Numerous tales of shamanistic curses and extrasensory revelations are routinely told. Influenced by Russian mystic philosopher Nicholas Roerich, this kind of new age thinking seem to coexist with the predominant Orthodox Christianity.
However, most of those visiting Altai are looking for something very real – it’s an easily reachable escape from the concrete jungle for people living in Barnaul or Novosibirsk, a few hundred kilometers away from the heart of the mountainous region, and a favourite adventure travel destination for tourists from all around the country. Local rivers are among the best for rafting practice, mountains are a paradise for climbers and hikers, and, conveniently, there aren’t many mosquitoes that can really spoil the vacations in the Northern Siberia.

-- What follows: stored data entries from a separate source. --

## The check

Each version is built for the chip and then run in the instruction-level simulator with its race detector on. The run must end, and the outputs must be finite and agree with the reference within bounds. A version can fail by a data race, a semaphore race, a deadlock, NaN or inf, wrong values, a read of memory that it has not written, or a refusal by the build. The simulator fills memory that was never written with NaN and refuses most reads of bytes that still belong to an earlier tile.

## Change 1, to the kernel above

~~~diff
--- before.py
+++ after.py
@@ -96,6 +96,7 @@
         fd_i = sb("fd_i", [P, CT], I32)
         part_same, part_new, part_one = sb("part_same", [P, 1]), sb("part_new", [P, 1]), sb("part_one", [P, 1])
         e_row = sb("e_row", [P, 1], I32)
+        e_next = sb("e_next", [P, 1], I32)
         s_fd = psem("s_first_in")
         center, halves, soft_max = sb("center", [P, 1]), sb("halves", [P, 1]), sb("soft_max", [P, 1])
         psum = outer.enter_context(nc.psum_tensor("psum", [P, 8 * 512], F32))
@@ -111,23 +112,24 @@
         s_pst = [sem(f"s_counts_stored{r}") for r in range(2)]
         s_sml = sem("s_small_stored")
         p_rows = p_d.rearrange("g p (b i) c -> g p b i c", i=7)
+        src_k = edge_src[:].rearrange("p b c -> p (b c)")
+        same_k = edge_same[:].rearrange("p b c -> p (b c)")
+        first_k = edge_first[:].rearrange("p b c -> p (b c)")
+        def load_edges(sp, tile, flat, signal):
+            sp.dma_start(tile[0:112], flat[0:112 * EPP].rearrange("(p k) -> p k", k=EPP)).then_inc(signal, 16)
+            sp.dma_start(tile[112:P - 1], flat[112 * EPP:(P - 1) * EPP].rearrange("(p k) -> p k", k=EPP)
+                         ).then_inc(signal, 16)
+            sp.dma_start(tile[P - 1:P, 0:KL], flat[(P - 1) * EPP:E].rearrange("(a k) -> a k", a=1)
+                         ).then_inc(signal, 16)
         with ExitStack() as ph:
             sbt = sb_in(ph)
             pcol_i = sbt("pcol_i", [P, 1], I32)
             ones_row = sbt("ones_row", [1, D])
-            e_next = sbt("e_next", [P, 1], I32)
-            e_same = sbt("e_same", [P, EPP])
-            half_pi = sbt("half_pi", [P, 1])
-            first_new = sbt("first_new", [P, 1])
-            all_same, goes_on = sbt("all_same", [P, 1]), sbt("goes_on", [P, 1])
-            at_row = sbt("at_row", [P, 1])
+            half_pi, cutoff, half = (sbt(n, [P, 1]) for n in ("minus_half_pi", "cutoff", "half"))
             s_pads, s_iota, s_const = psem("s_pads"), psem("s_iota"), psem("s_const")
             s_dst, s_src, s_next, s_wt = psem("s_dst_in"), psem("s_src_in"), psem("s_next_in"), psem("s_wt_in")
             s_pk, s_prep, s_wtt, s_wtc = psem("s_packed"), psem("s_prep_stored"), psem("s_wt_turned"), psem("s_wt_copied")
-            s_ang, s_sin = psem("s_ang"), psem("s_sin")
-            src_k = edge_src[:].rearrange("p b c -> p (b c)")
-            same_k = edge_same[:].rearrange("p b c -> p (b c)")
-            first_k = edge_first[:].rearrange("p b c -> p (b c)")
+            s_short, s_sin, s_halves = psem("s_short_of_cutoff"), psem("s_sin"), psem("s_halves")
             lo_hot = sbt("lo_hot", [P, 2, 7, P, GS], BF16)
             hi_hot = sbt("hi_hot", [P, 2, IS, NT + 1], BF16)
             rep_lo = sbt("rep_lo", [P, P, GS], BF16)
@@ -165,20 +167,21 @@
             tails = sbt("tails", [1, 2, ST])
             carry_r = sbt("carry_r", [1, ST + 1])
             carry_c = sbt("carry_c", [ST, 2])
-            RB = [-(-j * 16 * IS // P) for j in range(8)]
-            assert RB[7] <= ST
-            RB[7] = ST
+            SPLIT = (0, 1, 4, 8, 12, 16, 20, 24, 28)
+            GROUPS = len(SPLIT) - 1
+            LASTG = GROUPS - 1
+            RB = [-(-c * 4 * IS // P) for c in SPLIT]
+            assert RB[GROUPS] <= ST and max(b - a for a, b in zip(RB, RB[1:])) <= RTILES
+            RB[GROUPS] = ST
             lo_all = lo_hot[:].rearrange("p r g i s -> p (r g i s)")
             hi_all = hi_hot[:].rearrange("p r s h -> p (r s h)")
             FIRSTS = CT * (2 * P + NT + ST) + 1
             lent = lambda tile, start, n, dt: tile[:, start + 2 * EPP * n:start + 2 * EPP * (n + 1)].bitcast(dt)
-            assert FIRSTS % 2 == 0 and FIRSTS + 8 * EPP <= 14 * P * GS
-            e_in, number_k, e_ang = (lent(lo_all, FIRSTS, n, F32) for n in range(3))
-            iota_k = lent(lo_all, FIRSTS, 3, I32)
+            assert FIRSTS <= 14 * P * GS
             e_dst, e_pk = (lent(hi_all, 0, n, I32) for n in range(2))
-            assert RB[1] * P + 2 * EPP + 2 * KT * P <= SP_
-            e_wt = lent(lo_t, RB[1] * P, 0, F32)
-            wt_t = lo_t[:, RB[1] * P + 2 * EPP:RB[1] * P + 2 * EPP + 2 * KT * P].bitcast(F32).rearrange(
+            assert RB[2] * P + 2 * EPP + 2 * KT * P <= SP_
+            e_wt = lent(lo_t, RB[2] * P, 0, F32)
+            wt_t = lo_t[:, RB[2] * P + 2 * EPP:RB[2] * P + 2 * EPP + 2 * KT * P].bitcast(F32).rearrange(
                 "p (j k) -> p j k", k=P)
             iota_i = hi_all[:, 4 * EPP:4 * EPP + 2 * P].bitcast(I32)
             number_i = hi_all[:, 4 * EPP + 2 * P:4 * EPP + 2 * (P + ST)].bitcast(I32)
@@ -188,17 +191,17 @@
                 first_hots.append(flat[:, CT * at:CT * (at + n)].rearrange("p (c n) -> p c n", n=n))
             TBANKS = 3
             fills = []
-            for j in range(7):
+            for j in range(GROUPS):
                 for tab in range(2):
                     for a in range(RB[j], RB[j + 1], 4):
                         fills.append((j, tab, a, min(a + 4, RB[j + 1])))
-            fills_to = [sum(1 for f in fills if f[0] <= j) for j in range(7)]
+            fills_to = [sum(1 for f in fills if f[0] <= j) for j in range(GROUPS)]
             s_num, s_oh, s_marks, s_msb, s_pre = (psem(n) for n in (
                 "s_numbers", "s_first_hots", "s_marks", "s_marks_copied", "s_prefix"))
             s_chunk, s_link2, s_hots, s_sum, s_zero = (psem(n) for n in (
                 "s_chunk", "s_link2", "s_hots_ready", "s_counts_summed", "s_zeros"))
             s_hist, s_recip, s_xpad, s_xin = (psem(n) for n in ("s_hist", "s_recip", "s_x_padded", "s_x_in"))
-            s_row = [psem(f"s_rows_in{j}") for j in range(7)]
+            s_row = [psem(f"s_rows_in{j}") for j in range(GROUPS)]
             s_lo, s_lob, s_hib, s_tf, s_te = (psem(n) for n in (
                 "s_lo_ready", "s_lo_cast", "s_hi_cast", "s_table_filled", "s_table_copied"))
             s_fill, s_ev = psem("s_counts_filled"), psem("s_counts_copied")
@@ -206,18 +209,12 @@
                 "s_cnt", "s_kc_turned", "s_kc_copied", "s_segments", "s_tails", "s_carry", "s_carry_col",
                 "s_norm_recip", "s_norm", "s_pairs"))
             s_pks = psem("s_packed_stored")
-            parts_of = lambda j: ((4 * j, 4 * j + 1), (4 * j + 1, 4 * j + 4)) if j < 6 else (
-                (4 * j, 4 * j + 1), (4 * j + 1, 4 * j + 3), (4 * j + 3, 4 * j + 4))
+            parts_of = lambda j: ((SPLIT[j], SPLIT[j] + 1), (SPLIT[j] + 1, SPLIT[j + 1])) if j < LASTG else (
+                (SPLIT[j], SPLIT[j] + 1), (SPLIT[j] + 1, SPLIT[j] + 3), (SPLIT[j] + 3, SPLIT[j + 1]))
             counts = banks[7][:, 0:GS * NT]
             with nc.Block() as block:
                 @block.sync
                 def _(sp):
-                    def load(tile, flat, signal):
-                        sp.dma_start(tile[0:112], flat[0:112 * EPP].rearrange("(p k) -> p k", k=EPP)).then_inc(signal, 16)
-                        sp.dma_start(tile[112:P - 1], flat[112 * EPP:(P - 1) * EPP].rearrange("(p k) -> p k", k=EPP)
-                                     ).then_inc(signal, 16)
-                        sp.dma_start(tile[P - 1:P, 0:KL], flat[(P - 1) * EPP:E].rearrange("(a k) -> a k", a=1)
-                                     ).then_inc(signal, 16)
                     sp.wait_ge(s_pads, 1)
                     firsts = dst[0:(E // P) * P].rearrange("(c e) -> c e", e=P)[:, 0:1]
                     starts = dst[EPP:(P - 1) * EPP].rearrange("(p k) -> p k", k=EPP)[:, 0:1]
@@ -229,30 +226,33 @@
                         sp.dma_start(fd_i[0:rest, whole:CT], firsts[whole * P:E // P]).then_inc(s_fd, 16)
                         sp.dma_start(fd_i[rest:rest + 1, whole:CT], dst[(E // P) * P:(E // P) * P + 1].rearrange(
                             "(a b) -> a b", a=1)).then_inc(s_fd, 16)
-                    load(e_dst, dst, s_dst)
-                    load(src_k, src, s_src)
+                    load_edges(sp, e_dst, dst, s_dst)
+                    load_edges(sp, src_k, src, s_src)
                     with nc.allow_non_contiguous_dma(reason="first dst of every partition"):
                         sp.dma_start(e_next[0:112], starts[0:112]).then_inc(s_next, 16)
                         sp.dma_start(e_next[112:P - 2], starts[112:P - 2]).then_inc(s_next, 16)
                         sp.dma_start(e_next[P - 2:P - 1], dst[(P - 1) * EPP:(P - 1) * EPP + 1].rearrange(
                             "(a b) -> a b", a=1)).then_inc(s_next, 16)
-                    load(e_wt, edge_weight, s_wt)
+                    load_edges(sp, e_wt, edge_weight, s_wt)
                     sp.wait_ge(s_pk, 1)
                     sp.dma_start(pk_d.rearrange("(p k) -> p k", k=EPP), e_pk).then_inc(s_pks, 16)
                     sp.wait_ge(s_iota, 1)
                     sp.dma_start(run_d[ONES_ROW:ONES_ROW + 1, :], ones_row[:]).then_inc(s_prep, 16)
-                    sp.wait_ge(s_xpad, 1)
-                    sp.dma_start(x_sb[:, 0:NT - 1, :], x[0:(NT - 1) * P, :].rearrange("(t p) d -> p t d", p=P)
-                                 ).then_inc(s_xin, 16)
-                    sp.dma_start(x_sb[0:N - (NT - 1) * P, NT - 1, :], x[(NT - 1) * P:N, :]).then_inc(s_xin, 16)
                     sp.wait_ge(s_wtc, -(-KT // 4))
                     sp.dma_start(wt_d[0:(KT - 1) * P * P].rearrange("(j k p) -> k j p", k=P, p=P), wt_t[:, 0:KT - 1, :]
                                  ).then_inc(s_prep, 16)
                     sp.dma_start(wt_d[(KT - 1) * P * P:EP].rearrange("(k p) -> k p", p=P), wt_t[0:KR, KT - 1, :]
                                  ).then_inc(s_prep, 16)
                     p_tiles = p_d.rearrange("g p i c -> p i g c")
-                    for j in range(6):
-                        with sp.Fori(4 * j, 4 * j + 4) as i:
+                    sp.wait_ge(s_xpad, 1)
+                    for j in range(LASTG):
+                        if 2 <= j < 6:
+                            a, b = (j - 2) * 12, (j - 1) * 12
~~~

For local towns and villages that lack any industry except agriculture, the inflow of tourists is the main source of income. Whole villages are for rent – traditional Russian log cottages look surprisingly comfortable and feature satellite television; for those ready to pay more there are vast luxurious resort areas with hotels, swimming pools and helipads being built in some of the most picturesque areas along the Katun river.
“We had to sacrifice some pristine corners to direct the flows of tourists, or else they would bring uncontrolled pollution all around the place” , – a local official explained as he drove us through an immense construction site that used to be a magnificent forest. “It’s good to see how the place gets more civilized. But also a little sad.”